162. The Regulatory Flexibility Act of 1980 (RFA) [247] generally requires a description and analysis of rules that will have significant economic impact on a substantial number of small entities. The RFA mandates consideration of regulatory alternatives that accomplish the stated objectives of a rule and that minimize any significant economic impact on a substantial number of small entities. The Small Business Administration's (SBA) Office of Size Standards develops the numerical definition of a small business as matched to North American Industry Classification System Codes (NAICS).[248] The SBA has established a size standard for pipelines transporting natural gas, stating that a firm is a small entity if its annual receipts (including those of its affiliates) are $27.5 million or less.[249]

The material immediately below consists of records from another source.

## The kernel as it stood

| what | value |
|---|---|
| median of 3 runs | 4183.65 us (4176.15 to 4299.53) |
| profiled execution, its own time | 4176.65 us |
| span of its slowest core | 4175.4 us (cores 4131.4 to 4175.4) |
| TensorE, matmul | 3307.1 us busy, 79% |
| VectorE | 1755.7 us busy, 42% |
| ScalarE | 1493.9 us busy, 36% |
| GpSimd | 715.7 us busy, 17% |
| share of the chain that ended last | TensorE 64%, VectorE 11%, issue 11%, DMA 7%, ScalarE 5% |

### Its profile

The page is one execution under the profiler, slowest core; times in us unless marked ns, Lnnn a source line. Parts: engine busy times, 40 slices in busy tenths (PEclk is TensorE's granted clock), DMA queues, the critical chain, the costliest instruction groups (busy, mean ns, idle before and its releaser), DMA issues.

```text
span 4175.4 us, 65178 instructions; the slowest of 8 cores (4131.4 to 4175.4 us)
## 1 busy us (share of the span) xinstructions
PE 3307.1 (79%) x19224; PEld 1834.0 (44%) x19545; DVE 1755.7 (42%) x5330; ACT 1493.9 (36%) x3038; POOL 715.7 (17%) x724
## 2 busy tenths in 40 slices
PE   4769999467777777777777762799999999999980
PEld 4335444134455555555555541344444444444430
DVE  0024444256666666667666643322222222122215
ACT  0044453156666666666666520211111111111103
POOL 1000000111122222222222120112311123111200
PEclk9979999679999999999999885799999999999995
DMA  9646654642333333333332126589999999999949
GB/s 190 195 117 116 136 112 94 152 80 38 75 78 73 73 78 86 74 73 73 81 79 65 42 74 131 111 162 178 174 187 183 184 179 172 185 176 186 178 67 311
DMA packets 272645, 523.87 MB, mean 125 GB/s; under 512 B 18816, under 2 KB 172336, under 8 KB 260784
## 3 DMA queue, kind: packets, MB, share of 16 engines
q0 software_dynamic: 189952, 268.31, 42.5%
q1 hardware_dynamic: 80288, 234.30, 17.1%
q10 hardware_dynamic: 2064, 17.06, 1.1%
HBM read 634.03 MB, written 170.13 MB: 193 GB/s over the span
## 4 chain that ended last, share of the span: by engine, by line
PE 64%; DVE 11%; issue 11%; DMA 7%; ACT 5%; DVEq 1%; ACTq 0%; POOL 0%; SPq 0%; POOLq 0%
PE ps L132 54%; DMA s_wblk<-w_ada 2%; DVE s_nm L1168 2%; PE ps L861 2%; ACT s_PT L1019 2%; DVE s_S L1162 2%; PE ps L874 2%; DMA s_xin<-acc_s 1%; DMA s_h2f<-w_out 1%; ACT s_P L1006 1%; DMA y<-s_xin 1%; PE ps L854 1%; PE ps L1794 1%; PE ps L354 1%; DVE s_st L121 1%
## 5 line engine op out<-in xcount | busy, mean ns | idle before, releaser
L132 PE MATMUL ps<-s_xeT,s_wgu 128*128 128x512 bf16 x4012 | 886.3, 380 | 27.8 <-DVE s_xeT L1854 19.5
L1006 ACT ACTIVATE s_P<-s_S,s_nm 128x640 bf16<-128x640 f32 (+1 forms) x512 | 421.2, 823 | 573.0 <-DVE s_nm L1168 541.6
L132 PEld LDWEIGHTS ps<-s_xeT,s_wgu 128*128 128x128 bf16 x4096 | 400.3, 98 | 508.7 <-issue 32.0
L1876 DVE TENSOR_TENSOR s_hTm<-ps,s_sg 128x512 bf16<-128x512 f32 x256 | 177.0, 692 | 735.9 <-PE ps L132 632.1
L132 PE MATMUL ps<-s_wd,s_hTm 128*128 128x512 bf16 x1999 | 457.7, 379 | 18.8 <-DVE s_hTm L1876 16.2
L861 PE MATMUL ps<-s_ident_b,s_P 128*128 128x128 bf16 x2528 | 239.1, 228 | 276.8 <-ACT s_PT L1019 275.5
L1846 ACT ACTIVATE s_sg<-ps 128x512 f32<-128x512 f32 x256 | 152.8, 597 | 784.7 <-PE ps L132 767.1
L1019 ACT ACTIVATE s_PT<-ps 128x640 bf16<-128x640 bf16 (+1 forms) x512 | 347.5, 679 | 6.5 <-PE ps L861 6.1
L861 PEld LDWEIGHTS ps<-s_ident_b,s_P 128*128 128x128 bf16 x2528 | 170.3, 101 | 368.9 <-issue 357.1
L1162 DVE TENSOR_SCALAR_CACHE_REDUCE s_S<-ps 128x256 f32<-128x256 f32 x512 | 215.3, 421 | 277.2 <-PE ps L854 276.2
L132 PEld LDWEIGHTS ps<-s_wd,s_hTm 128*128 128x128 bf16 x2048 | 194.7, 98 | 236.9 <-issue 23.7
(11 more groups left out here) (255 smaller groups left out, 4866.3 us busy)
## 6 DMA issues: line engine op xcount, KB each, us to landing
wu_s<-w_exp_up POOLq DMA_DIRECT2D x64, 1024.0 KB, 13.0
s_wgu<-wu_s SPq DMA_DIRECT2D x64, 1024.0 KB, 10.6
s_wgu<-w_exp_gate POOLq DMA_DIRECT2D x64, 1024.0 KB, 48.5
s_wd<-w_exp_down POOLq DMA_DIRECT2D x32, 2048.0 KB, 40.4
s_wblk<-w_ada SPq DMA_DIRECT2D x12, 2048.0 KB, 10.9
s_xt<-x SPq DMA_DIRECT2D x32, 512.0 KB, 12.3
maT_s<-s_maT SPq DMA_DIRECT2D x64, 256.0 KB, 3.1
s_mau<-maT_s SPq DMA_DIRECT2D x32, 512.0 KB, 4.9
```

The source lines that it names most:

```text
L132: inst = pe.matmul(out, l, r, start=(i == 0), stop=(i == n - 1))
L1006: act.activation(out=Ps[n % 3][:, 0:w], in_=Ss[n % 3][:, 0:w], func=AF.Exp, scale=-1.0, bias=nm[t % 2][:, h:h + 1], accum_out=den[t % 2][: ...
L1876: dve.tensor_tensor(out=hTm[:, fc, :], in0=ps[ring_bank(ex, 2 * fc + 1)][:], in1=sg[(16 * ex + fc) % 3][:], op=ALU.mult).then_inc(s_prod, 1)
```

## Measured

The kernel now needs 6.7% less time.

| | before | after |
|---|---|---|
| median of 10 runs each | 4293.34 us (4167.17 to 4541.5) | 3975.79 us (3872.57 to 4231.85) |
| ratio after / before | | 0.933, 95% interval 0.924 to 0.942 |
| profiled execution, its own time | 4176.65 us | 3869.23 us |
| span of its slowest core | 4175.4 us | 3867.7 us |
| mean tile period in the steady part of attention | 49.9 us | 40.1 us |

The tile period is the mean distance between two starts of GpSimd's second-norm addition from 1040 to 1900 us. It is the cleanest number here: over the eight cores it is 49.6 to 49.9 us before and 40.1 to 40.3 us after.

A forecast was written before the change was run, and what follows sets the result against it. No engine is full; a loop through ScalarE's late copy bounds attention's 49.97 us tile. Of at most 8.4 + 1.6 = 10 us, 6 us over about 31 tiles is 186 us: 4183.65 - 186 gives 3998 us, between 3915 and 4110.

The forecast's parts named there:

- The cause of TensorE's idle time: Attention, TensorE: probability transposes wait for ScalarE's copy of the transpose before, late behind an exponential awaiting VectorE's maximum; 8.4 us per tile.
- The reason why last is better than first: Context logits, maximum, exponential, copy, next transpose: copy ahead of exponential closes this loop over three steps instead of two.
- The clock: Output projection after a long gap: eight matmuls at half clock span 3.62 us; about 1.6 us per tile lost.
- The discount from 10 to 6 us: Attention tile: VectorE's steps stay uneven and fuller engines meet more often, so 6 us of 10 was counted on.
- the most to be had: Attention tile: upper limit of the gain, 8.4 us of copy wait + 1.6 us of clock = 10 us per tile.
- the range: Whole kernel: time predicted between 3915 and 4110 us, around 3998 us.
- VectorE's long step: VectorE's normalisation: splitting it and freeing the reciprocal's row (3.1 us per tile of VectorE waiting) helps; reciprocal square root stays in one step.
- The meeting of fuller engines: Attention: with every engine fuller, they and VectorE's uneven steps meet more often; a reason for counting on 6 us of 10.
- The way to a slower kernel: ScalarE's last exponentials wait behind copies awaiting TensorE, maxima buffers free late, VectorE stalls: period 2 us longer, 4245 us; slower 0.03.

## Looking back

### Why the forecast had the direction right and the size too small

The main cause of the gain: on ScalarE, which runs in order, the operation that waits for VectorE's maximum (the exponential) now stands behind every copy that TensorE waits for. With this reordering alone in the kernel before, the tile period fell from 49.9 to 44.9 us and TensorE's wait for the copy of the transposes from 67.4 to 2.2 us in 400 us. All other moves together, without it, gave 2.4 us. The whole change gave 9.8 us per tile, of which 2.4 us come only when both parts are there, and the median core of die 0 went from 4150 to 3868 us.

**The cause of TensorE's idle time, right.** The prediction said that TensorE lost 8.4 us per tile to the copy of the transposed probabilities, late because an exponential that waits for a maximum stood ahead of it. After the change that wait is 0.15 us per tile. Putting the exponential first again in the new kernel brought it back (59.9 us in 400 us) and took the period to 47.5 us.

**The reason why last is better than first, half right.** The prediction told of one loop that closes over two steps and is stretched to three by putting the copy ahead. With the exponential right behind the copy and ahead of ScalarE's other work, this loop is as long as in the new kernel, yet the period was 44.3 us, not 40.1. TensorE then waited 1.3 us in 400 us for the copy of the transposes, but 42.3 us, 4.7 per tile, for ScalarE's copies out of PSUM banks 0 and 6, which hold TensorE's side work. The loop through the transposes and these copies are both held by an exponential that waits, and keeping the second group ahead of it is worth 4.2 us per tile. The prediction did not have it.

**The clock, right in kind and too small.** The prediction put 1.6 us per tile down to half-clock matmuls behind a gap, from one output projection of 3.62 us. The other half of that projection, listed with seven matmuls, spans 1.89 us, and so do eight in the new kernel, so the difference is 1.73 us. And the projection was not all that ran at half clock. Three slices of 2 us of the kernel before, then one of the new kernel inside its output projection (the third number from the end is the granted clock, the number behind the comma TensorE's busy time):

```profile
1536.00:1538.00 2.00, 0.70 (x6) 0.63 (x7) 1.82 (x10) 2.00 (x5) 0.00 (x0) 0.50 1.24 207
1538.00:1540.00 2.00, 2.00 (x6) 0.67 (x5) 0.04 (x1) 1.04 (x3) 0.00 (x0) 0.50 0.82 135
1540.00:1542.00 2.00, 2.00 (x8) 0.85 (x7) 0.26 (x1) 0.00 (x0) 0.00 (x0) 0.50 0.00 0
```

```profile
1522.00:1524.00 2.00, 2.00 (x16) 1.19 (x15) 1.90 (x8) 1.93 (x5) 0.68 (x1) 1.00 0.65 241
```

163. This Final Rule applies only to interstate natural gas pipelines. The Commission estimates that approximately 165 interstate pipeline entities are potential respondents subject to the data reporting requirements of FERC-545. For fiscal year 2013, the Commission estimates that 70 pipelines (42.4 percent of 165 potential respondents) not affiliated with larger companies had annual revenues less than $27.5 million or less and are defined by the SBA as “small entities.” [250] The Commission anticipates that the estimated compliance cost of this Final Rule is $4,182,341 in Year 1 (an average of $25,348 per entity, including both one-time and ongoing costs), and $1,535,738 per year in Years 2 and 3 (or an annual average of $9,308 per entity for ongoing cost), regardless of entity size. The Commission does not consider the estimated impact per company to be significant. Additionally, the incorporation by reference of the revised NAESB standards, which reflect broad support from both industries, helps ensure the reasonableness of these standards in this Final Rule. Pipelines will need to file new tariffs with the Commission only if a) they do not currently offer multi-party transportation contracts, and b) shippers request that the pipeline offer such contracts.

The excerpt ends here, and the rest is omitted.